The Unborn (2009)


Jumby Wants to be Born Now.

My coworker Shannon seems to be a horror movie aficionado.  I’m fairly sure she has seen every horror movie Netflix has to offer.  So when October comes around, I have come to rely on her for at least one solid recommendation.  She seems to be a nice person so I always have to remind her first that I don’t necessarily want a fun movie, but want to MAKE FUN OF a movie because she always leads with something good, but once you get past that she can deliver the good stuff.  Or the bad stuff.  So she claimed today’s movie would be good to make fun of, but then I saw it was written and directed by David S. Goyer, who wrote the Nolan Batman trilogy and Dark City.  This can’t be right!  This is supposed to be a bad movie!  Then I saw he also wrote Batman v.
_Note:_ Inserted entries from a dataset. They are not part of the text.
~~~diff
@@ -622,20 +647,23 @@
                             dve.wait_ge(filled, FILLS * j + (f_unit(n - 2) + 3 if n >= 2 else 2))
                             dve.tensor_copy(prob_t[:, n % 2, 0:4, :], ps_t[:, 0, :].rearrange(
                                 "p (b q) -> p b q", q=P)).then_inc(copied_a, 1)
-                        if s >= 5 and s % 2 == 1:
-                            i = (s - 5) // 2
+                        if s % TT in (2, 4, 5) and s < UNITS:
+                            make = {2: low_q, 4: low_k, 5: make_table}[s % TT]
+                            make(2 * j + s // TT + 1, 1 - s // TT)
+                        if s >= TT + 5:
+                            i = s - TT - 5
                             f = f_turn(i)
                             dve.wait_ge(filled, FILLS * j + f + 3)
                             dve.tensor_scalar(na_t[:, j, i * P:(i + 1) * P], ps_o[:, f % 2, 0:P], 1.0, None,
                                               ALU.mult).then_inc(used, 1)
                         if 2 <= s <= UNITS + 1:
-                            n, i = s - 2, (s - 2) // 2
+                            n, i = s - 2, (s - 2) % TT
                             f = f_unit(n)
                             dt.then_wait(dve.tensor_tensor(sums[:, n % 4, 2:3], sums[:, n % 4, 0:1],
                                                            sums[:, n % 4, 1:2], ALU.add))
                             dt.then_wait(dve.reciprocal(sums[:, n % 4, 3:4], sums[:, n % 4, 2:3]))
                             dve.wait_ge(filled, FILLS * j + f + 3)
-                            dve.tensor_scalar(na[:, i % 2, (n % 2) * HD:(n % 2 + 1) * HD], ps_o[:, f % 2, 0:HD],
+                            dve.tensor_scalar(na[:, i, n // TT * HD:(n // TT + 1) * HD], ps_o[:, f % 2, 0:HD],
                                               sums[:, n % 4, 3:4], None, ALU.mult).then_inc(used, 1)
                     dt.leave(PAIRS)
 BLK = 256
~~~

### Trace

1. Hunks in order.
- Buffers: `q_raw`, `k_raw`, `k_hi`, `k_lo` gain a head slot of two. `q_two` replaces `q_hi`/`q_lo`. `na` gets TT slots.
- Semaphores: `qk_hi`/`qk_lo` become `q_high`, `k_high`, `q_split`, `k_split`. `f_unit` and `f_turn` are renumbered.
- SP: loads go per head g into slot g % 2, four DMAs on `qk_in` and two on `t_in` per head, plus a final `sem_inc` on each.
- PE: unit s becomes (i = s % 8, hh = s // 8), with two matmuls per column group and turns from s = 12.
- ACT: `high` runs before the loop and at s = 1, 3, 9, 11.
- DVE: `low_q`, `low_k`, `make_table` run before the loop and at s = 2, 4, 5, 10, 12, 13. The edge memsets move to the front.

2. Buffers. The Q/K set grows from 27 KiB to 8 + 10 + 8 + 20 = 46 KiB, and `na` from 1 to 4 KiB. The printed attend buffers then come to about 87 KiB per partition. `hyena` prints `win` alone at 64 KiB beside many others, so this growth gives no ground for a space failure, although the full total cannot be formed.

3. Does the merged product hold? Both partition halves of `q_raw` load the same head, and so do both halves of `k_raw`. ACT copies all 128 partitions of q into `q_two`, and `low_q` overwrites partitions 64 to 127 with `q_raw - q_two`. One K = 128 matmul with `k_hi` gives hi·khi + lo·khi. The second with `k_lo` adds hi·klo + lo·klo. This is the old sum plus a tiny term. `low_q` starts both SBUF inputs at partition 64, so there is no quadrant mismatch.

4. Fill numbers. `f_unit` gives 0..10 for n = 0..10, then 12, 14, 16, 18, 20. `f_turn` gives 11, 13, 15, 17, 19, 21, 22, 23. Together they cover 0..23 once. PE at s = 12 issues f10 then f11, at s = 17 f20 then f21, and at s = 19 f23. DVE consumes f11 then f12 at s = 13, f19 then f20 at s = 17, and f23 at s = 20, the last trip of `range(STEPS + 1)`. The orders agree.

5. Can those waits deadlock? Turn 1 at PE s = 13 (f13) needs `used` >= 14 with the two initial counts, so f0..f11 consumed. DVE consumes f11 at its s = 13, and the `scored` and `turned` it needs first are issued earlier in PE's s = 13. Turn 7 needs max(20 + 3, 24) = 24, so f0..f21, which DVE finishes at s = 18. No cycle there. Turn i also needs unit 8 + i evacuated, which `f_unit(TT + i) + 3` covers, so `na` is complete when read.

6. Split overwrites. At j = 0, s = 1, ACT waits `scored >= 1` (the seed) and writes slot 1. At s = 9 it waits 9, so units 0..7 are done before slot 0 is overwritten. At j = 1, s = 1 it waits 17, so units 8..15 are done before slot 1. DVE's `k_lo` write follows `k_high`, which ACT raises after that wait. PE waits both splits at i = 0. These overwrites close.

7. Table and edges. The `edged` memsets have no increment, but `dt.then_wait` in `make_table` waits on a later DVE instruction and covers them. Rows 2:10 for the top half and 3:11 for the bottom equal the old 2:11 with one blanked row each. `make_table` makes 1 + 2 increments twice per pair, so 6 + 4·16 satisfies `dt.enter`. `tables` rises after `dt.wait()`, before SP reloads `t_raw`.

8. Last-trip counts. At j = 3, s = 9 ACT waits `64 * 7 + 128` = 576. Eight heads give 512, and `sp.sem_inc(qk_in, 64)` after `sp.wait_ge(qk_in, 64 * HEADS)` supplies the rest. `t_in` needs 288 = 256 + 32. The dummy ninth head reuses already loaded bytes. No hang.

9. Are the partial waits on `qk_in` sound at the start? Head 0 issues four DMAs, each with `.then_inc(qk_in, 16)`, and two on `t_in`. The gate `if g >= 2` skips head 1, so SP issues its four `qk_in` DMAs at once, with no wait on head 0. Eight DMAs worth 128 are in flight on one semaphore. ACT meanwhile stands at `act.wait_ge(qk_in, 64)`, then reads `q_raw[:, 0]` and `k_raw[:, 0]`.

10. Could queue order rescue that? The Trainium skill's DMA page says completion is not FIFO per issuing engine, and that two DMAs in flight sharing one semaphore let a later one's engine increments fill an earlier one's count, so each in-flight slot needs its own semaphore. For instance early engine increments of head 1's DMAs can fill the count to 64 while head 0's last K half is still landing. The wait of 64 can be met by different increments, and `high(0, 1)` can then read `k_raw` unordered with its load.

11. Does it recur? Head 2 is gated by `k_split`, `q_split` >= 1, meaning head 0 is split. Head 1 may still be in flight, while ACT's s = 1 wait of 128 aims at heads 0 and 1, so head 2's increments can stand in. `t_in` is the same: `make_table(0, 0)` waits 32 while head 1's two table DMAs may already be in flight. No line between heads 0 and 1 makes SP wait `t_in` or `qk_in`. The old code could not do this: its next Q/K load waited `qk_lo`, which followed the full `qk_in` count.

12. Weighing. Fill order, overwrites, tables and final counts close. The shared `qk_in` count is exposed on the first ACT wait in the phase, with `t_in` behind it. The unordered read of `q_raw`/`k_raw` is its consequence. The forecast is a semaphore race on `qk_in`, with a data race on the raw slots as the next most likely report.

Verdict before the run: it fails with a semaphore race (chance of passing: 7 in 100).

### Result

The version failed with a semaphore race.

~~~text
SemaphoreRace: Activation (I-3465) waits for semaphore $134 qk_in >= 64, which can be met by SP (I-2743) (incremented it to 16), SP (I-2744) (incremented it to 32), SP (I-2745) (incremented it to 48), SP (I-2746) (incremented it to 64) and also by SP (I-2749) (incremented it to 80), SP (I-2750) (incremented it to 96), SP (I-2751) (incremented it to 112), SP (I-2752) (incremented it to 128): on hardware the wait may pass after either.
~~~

Superman and BOTH Ghost Rider movies.  …This has potential…  And if nothing else, the poster for the movie was mainly just a hot chick’s butt, so it’s got that going for it.  This movie is The Unborn, written and directed by David S. Goyer, and starring Odette Yustman, Meagan Good, Gary Oldman, Carla Gugino, Jane Alexander, James Remar, and Idris Elba.

A super-hot lady named Casey (Yustman) starts going crazy and having strange visions of dogs wearing masks and mittens.  Then a little boy smashes a mirror on her face and makes her eye change color.  Somehow, this leads her to find out she was to be a twin but her brother didn’t survive.  She finds her Auschwitz survivor grandma (Alexander) who was also a twin, but Nazi’s made her brother into a babadook.  …No wait, it’s a dybbuk.  And that’s a Jewish demon, so her brother starts acting like a real dyb-bag until she kills him.  The evil demon thingie wanted to be reborn as Casey’s brother but was instead unborn.  Now it’s after her.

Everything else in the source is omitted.